Outra dificuldade enfrentada em muitos casos é a manutenção de dois cães dentro de casa – o aposentado e o na ativa. Thays passou por isso: como morava sozinha era muito difícil ter o Boris e o Diesel, além disso, ela ficava com o coração partido de ter que deixar Boris sozinho em casa. A decisão foi doá-lo para um casal de amigos que ele já tinha uma ligação e continuar encontrando-o periodicamente.

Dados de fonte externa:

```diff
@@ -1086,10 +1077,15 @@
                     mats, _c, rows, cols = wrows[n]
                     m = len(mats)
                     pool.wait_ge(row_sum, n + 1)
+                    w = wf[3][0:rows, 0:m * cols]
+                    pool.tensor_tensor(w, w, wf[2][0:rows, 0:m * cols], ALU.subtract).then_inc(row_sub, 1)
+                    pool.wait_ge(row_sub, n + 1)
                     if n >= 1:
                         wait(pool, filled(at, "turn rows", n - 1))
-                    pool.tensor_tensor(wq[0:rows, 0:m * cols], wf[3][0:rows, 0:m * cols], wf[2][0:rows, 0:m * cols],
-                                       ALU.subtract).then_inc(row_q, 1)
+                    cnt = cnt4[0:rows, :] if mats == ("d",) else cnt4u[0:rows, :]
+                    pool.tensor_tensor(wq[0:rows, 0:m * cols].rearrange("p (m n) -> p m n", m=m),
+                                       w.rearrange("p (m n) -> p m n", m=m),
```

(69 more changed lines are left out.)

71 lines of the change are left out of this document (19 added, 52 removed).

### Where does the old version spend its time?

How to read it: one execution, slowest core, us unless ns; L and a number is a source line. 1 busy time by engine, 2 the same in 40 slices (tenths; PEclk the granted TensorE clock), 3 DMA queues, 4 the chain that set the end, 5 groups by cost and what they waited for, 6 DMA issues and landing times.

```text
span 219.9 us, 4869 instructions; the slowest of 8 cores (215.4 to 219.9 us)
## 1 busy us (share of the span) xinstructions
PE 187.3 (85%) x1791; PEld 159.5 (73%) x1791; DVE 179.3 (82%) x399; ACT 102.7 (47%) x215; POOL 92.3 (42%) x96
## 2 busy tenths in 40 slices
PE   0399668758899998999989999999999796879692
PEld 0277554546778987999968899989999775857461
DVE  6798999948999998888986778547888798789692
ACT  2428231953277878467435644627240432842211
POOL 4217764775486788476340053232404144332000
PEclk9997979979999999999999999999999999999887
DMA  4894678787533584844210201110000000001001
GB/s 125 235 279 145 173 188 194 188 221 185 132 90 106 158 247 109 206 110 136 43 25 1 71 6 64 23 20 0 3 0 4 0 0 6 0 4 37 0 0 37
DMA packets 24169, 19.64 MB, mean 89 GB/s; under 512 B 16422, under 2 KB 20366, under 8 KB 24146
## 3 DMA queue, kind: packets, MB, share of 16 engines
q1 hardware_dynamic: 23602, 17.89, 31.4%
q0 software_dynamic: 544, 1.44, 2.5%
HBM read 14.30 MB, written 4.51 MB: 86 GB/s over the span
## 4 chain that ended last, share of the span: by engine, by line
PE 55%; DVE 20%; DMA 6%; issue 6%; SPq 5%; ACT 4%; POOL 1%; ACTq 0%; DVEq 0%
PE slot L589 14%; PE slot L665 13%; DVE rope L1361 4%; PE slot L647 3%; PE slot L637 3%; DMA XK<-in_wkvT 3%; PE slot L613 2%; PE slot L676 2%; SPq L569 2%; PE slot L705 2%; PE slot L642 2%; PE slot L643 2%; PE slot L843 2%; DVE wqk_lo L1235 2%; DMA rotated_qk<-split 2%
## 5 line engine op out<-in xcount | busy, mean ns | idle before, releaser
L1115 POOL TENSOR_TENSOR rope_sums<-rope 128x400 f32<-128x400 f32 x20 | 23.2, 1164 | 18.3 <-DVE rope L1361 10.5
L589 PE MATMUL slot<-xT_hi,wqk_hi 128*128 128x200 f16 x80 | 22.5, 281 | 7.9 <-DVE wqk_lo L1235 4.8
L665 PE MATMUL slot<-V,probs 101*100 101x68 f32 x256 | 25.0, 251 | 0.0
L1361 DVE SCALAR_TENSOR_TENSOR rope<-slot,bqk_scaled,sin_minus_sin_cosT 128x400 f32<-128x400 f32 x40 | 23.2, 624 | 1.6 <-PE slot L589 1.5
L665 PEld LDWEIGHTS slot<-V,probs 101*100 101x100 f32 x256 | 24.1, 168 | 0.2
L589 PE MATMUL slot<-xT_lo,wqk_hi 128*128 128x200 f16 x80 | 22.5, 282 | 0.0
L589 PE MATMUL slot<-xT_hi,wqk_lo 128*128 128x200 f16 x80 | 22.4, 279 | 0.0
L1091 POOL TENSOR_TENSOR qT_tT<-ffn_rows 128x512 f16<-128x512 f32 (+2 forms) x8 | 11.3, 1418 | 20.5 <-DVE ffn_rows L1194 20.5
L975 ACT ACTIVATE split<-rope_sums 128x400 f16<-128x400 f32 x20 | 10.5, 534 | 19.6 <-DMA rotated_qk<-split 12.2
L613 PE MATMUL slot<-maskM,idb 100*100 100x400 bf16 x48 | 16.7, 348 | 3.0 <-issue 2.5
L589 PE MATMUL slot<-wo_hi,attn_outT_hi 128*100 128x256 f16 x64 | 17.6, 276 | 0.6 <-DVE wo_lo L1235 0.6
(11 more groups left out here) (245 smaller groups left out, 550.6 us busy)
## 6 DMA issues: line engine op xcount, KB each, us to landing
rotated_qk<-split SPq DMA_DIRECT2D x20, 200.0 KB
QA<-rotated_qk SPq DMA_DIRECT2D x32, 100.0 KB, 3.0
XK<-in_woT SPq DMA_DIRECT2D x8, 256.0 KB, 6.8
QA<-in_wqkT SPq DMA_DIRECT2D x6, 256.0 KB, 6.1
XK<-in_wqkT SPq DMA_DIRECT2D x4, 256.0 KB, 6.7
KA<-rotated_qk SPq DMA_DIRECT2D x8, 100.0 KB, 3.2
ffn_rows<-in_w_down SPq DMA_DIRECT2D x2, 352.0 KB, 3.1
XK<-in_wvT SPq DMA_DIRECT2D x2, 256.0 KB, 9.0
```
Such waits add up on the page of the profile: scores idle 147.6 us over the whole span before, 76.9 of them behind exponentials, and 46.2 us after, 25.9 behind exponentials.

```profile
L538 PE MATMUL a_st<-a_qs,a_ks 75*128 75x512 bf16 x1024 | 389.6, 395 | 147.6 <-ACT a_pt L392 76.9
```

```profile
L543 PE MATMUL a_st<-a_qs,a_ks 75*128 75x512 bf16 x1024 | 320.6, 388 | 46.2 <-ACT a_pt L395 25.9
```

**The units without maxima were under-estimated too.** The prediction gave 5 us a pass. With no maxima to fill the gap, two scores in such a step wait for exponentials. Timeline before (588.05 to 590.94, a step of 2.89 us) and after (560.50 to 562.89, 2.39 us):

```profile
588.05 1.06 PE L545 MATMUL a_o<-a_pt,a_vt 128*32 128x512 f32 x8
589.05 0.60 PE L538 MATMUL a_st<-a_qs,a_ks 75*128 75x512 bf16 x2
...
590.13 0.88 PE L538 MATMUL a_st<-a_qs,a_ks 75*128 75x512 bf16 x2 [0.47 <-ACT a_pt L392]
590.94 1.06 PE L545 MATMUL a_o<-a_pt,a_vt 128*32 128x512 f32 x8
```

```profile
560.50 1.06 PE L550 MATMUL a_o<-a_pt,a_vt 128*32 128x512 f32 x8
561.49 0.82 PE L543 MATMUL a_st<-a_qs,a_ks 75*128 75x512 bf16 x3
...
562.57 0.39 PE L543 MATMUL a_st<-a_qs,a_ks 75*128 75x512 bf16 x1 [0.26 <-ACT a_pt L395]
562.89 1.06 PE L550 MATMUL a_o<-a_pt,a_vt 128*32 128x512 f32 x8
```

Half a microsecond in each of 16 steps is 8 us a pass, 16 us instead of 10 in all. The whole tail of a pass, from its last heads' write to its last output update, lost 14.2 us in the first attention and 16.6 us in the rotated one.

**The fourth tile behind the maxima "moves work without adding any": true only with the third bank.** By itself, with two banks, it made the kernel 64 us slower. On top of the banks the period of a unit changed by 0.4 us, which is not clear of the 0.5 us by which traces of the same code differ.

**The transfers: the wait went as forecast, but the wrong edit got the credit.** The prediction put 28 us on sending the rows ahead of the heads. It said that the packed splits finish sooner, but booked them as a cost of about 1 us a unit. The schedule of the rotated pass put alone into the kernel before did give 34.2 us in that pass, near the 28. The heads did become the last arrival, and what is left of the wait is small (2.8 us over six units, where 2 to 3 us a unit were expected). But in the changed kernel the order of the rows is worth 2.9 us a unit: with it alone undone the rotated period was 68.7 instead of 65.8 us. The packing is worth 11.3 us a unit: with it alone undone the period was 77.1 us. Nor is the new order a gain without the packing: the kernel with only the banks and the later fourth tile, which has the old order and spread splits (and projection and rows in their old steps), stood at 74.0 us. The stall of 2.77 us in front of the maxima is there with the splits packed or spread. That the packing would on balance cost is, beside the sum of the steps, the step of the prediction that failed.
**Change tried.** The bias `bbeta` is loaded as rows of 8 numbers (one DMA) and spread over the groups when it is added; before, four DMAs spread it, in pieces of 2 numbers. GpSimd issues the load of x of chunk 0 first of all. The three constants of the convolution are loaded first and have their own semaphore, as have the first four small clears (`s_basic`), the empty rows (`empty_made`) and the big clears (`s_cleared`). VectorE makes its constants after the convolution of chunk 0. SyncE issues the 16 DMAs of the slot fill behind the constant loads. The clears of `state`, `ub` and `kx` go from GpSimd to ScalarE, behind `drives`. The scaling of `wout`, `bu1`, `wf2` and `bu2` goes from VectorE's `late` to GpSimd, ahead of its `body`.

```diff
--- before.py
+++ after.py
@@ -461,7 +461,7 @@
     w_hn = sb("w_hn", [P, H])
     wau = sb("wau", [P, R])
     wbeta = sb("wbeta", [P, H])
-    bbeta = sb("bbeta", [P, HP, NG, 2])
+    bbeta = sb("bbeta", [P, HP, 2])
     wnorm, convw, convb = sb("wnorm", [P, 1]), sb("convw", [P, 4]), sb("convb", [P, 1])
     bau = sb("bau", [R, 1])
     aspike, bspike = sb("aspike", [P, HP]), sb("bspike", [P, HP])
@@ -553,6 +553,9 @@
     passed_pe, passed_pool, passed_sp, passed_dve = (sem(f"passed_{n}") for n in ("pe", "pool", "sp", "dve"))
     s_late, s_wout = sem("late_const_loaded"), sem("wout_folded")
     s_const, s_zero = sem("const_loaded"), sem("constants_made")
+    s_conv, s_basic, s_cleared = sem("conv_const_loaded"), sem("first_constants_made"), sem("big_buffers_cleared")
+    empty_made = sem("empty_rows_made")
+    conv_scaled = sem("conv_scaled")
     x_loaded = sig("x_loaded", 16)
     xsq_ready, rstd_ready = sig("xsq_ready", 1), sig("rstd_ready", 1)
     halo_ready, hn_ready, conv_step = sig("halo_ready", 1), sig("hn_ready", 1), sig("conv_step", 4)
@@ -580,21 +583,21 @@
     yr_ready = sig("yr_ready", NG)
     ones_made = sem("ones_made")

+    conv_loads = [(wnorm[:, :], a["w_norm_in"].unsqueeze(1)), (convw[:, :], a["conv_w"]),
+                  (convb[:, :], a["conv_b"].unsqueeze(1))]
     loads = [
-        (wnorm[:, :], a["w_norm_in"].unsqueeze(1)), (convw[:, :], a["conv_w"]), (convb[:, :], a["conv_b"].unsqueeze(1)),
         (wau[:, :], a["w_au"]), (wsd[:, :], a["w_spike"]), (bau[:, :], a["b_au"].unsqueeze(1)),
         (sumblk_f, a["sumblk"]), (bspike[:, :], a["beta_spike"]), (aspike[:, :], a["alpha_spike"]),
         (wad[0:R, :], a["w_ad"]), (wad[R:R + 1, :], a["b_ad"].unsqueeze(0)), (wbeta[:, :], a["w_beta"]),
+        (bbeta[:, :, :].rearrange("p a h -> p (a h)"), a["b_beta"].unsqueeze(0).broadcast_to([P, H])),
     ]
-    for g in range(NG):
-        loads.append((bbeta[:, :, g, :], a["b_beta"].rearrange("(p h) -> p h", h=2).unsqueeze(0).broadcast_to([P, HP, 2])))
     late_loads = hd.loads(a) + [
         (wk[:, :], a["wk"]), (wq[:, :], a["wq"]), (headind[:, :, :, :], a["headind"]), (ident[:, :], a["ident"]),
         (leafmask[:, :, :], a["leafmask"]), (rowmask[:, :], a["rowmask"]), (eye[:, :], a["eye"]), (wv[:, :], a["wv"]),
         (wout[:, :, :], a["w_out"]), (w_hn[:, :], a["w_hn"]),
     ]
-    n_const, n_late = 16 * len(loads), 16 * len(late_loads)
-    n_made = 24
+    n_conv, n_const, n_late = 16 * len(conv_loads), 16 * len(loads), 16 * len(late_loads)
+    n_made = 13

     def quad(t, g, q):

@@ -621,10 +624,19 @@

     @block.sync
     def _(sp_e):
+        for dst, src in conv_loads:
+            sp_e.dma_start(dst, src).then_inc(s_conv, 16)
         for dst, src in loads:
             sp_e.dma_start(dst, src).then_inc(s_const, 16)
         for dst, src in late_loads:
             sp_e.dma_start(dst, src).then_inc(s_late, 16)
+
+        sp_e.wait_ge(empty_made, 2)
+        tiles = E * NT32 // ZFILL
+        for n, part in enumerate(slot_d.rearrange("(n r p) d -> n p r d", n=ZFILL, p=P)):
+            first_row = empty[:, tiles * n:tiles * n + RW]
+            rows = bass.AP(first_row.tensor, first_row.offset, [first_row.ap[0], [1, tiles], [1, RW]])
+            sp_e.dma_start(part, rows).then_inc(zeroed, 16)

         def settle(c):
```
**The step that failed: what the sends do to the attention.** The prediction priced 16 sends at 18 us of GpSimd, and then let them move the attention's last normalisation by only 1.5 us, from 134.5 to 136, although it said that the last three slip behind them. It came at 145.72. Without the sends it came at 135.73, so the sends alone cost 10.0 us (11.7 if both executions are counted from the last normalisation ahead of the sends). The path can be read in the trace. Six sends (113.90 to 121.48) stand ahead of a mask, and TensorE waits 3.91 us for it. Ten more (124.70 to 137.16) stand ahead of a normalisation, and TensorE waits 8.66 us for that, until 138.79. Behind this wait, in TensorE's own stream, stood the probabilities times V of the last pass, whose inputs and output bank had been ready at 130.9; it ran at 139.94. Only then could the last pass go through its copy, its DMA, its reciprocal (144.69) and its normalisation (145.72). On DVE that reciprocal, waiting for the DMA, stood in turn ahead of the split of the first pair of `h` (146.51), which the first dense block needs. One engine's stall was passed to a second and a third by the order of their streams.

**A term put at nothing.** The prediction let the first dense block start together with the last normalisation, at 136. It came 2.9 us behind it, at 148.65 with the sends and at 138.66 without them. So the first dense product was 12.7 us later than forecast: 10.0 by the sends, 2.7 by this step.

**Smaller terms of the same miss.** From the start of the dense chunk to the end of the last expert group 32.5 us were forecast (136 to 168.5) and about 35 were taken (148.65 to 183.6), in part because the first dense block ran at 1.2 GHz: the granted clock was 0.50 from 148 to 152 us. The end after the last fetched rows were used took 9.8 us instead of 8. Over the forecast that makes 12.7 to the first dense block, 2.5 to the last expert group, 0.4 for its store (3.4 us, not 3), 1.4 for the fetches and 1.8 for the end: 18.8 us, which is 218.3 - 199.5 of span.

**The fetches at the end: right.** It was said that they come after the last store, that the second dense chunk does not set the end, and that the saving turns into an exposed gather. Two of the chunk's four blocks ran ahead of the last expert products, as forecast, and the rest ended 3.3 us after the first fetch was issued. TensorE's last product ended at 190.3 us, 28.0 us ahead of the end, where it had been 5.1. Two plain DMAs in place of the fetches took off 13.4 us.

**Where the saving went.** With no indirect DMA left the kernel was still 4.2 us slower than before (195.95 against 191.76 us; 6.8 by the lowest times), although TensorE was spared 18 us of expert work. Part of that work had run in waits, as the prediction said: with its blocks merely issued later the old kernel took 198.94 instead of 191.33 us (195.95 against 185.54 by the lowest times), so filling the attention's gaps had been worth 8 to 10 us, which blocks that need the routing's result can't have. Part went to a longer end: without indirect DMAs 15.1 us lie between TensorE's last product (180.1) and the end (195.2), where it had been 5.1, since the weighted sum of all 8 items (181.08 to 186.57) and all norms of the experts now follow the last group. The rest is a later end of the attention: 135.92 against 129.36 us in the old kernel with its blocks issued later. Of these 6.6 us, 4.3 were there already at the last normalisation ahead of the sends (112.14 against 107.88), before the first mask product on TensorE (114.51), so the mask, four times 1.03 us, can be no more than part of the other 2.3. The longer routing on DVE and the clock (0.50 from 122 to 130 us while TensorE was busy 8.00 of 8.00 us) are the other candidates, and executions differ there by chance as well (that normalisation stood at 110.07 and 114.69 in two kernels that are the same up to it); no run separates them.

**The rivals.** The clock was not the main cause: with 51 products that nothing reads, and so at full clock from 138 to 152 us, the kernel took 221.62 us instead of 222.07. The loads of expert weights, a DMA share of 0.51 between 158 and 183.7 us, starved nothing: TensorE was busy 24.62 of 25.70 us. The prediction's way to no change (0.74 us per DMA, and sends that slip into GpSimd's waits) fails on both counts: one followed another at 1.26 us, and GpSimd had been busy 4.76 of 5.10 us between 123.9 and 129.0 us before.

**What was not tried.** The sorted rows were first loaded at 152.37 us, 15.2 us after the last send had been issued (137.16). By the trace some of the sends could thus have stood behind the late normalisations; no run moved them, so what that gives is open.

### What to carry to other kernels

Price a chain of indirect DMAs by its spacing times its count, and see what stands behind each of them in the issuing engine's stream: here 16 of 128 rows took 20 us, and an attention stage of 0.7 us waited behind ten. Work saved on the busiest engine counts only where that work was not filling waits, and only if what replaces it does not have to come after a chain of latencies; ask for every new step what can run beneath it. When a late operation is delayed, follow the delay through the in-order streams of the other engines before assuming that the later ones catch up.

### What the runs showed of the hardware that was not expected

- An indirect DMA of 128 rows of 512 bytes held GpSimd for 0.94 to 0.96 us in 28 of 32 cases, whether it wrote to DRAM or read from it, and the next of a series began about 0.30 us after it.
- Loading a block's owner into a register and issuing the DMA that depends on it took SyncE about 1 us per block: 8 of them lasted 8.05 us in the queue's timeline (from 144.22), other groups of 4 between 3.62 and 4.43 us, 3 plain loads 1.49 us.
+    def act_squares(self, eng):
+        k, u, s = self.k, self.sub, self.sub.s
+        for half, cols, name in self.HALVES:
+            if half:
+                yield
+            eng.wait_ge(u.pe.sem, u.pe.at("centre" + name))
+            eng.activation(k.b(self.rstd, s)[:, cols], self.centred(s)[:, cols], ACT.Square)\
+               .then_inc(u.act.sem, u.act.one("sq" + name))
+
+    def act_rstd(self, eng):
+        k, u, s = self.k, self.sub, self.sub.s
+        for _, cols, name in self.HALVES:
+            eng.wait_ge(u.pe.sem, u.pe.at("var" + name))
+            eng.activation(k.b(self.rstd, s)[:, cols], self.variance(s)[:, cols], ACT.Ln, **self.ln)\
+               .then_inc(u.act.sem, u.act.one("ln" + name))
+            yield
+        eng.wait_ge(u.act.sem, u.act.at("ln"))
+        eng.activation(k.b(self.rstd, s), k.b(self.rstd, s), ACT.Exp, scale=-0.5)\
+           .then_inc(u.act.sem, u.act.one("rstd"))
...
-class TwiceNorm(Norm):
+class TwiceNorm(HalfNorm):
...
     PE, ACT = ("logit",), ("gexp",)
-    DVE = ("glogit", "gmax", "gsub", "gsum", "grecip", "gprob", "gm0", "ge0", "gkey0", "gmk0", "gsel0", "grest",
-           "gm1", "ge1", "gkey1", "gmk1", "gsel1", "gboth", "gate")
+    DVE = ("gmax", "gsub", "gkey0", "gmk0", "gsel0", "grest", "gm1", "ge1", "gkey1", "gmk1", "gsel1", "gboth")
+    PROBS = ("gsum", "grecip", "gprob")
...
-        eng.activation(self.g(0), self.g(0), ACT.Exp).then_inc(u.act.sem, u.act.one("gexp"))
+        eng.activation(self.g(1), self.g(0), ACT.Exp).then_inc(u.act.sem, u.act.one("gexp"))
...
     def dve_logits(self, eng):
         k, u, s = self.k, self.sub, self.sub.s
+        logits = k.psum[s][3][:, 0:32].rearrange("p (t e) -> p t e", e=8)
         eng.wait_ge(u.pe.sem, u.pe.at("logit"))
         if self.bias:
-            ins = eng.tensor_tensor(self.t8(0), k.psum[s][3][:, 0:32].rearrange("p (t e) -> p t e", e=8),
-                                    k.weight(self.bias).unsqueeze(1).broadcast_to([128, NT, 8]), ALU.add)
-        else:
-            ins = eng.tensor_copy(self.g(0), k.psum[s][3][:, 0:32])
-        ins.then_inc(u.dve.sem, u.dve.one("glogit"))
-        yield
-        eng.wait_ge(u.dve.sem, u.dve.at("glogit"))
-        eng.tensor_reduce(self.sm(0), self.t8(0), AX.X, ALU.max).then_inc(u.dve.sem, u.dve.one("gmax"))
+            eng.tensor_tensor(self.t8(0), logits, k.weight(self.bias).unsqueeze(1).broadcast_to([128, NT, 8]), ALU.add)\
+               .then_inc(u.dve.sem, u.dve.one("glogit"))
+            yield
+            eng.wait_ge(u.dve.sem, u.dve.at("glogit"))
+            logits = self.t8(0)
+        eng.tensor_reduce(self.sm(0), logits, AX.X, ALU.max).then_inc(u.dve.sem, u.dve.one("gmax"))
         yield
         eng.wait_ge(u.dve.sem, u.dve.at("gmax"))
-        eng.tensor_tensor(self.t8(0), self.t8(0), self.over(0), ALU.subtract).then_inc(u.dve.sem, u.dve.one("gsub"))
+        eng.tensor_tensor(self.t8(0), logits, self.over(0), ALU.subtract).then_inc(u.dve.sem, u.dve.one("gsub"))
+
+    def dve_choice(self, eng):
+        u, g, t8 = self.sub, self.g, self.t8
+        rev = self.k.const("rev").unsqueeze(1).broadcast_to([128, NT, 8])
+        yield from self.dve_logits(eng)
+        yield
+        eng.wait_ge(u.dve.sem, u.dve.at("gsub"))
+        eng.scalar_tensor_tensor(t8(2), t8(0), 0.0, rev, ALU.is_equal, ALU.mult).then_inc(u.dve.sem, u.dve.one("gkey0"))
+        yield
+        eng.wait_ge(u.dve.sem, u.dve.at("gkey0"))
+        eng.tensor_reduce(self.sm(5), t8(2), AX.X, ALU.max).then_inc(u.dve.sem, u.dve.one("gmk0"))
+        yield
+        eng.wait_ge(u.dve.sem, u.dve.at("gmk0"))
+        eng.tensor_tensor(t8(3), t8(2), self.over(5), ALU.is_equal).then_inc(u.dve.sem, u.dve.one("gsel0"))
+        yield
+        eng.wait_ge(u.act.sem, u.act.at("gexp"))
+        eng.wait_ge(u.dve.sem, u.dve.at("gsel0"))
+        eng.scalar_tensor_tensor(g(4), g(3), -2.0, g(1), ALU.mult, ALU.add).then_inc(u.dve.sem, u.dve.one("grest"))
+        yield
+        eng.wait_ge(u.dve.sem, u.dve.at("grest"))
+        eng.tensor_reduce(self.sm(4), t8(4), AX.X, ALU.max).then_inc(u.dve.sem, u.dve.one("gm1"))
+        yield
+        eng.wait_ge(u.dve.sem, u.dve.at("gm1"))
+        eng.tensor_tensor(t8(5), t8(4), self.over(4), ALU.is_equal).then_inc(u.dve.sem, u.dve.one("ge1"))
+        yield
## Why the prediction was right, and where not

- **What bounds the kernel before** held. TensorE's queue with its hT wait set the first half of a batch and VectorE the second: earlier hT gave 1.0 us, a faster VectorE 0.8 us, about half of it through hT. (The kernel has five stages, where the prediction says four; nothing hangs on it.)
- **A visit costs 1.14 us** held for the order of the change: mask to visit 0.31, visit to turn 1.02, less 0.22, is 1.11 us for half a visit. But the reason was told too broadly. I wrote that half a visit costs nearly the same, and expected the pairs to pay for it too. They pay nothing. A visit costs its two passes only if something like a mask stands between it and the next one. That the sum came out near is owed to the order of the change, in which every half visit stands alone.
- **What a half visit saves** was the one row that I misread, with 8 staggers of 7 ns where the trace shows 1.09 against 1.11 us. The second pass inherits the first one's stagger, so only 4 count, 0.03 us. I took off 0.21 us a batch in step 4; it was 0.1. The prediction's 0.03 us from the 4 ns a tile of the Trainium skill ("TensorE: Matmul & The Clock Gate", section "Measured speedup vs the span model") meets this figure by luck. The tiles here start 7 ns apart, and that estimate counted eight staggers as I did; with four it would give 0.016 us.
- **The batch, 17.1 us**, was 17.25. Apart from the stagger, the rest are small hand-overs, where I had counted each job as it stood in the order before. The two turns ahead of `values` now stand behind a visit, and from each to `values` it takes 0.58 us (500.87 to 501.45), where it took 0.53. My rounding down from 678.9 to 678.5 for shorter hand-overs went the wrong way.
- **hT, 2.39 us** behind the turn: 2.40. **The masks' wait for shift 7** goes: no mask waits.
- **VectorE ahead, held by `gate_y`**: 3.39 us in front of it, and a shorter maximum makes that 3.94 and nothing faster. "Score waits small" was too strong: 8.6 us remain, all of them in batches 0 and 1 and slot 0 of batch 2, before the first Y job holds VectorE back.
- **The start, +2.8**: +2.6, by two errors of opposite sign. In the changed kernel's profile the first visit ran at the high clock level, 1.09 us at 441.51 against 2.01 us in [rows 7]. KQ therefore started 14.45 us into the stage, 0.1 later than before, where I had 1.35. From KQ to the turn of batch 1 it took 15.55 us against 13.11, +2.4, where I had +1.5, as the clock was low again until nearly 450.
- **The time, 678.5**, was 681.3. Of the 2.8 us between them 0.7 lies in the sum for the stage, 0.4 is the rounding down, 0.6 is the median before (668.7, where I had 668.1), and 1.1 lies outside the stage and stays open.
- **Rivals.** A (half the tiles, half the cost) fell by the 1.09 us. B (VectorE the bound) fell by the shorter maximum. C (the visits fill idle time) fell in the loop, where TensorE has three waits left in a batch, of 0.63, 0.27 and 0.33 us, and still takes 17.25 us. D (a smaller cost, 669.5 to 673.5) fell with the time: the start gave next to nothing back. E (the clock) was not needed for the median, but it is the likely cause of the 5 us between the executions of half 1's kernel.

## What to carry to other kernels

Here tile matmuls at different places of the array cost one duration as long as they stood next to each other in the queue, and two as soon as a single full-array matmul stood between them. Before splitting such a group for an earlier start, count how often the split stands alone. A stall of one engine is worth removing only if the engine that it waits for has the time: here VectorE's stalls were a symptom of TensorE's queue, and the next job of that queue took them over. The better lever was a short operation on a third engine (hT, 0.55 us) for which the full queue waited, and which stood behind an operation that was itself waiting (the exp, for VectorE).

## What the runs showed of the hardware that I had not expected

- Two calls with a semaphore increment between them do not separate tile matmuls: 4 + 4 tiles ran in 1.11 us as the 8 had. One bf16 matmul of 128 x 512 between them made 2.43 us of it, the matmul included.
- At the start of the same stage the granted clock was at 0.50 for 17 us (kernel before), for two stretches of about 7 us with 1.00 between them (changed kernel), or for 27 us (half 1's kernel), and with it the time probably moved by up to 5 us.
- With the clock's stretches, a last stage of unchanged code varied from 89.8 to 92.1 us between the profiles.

Mas a mudança de endereço não cortou o laço criado entre Thays e o cão-guia. "Depois de um tempo o Boris teve câncer e a gente sabia que seria algo rápido, então eu o peguei de volta para ele fazer essa passagem em casa. Ele estava resistindo e muitos diziam que era por causa da nossa ligação. Um dia pedi para saírem com o Diesel e conversei com o Boris, agradeci pelo o que ele tinha feito por mim e disse que o Diesel daria conta do recado. Os dois nunca tinham interagido antes, mas nesse dia quando o Diesel voltou para casa o Boris deu a garrafa pet que gostava de brincar na boca do Diesel. No dia seguinte o Boris morreu", conta emocionada.
Hoje Diesel também é um cão-guia aposentado e Thays conta com a ajuda da cadela Sophie – os dois cachorros se dão bem. Apesar de os momentos de aposentadoria serem difíceis, a advogada diz que não adianta sofrer por antecedência. "Cada um deles trouxe um aprendizado que era necessário naquela fase da minha vida. Eles me trouxeram a possibilidade de voltar a enxergar um pouco pelos olhos deles e ver o mundo de uma forma diferente, mais encantadora", afirma.
Para os donos de cães-guia aposentados que não podem ficar com eles e não tem para quem doar, a solução é devolvê-los ao Instituto ou ONG que treinou o pet – eles ficaram responsáveis por achar um novo dono para ele.